The perceptron, proposed by Frank Rosenblatt in 1958, is the simplest possible model of a neuron and the historical ancestor of modern neural networks. Understanding it builds the foundation for everything that follows.

What a perceptron does

A perceptron takes $n$ binary or continuous inputs $x_1, x_2, \ldots, x_n$ , computes a weighted sum, and outputs a binary decision:

$\hat{y} = \begin{cases} 1 & \text{if } \sum_{j=1}^n w_j x_j + b > 0 \\ 0 & \text{otherwise} \end{cases}$

The parameters are the weights $w_j$ (one per input) and the bias $b$ . The weights control how much each input influences the decision; the bias shifts the threshold.

This is essentially a linear classifier — it draws a hyperplane through the input space and assigns each side a class label.

The perceptron learning rule

The perceptron has a simple learning algorithm:

Initialize all weights to zero (or small random values).
For each training example, make a prediction.
If the prediction is correct, do nothing.
If the prediction is wrong, update weights:
- If predicted 0, true is 1: add the input to the weights ( $w_j \leftarrow w_j + \alpha x_j$ ).
- If predicted 1, true is 0: subtract the input ( $w_j \leftarrow w_j - \alpha x_j$ ).
Repeat until all examples are classified correctly (or a maximum number of iterations).

The perceptron convergence theorem guarantees that if the training data is linearly separable, this algorithm will find a separating hyperplane in a finite number of steps.

The fundamental limitation

The perceptron can only learn linearly separable problems. The most famous example of its failure is XOR: the two classes (input pairs that produce 0 and pairs that produce 1) cannot be separated by any straight line. Minsky and Papert proved this limitation formally in 1969, which temporarily dampened enthusiasm for neural networks.

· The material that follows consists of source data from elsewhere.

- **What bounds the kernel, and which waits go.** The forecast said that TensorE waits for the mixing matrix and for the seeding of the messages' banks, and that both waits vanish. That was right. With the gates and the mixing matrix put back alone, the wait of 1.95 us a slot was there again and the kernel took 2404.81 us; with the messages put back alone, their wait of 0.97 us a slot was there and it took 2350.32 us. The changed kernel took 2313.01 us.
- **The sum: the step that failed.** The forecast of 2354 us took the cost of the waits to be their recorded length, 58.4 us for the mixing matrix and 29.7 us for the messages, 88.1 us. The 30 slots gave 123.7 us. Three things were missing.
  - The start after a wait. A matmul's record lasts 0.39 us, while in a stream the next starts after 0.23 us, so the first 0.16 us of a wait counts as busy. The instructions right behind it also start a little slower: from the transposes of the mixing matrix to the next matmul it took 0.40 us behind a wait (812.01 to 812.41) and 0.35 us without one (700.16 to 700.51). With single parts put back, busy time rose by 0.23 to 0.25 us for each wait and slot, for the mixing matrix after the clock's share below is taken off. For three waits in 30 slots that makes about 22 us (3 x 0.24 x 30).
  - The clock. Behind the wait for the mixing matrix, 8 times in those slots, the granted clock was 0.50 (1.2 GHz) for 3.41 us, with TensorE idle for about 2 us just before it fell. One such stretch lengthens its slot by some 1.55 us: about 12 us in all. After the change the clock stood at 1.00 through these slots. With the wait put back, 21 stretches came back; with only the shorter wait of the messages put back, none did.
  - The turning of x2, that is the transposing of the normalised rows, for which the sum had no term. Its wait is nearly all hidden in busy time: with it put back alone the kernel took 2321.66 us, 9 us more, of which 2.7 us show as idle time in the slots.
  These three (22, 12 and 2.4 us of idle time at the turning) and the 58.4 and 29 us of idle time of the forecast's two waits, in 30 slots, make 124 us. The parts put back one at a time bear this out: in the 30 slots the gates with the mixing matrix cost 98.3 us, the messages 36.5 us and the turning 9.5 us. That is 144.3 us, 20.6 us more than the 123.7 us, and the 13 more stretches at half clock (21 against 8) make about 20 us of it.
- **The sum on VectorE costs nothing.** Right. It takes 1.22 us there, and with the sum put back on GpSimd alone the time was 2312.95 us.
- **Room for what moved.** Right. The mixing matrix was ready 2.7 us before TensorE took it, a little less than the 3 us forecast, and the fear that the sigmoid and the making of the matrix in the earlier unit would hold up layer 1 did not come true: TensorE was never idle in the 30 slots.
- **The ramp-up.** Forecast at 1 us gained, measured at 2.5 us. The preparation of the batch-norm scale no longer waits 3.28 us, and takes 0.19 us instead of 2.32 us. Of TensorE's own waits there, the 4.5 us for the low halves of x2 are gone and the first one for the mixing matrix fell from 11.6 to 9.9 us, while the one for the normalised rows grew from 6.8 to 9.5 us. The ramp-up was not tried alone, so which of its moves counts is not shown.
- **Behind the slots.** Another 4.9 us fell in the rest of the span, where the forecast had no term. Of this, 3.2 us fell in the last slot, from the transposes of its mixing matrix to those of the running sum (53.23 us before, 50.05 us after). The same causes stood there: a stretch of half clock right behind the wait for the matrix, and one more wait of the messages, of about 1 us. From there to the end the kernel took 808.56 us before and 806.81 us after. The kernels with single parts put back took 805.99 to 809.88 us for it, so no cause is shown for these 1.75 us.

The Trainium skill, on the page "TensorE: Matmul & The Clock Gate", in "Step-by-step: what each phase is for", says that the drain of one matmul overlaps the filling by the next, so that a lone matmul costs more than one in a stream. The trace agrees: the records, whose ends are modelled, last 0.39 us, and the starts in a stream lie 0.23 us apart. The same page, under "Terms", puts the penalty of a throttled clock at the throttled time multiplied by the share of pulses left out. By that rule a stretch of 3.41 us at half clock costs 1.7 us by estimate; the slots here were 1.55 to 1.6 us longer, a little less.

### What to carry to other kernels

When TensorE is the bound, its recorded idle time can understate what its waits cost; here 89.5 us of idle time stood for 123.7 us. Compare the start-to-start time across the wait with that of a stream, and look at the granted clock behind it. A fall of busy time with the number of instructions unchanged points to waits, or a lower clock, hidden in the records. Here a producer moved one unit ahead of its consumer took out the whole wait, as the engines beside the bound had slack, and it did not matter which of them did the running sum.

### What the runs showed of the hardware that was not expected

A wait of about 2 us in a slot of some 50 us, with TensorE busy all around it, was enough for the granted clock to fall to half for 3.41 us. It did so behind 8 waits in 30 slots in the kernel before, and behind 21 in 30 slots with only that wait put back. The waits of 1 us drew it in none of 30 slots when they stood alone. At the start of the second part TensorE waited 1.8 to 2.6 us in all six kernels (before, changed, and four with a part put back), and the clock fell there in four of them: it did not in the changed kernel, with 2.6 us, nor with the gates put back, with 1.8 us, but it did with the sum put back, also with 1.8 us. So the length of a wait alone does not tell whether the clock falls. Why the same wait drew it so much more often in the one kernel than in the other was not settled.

The solution — combining multiple perceptrons in layers — took another decade to develop fully.

The perceptron vs. logistic regression

A perceptron is a hard threshold classifier: it outputs 0 or 1. Logistic regression uses the sigmoid function instead of a hard threshold, producing a probability and allowing gradient-based learning. Modern neural networks use logistic regression-style units (soft threshold, continuous output) rather than true perceptrons.

The perceptron's learning rule is also different from gradient descent: it only updates when the prediction is wrong, rather than computing a gradient from a smooth loss. This makes it less flexible and harder to generalize.

Why it still matters

The perceptron establishes the core structure that persists through all of deep learning: a unit takes weighted inputs, applies a function, and produces an output. That output is the building block of every neural network. The key innovation of deep learning is stacking many such units in layers and learning the weights with gradient descent — but the unit itself has not fundamentally changed since 1958.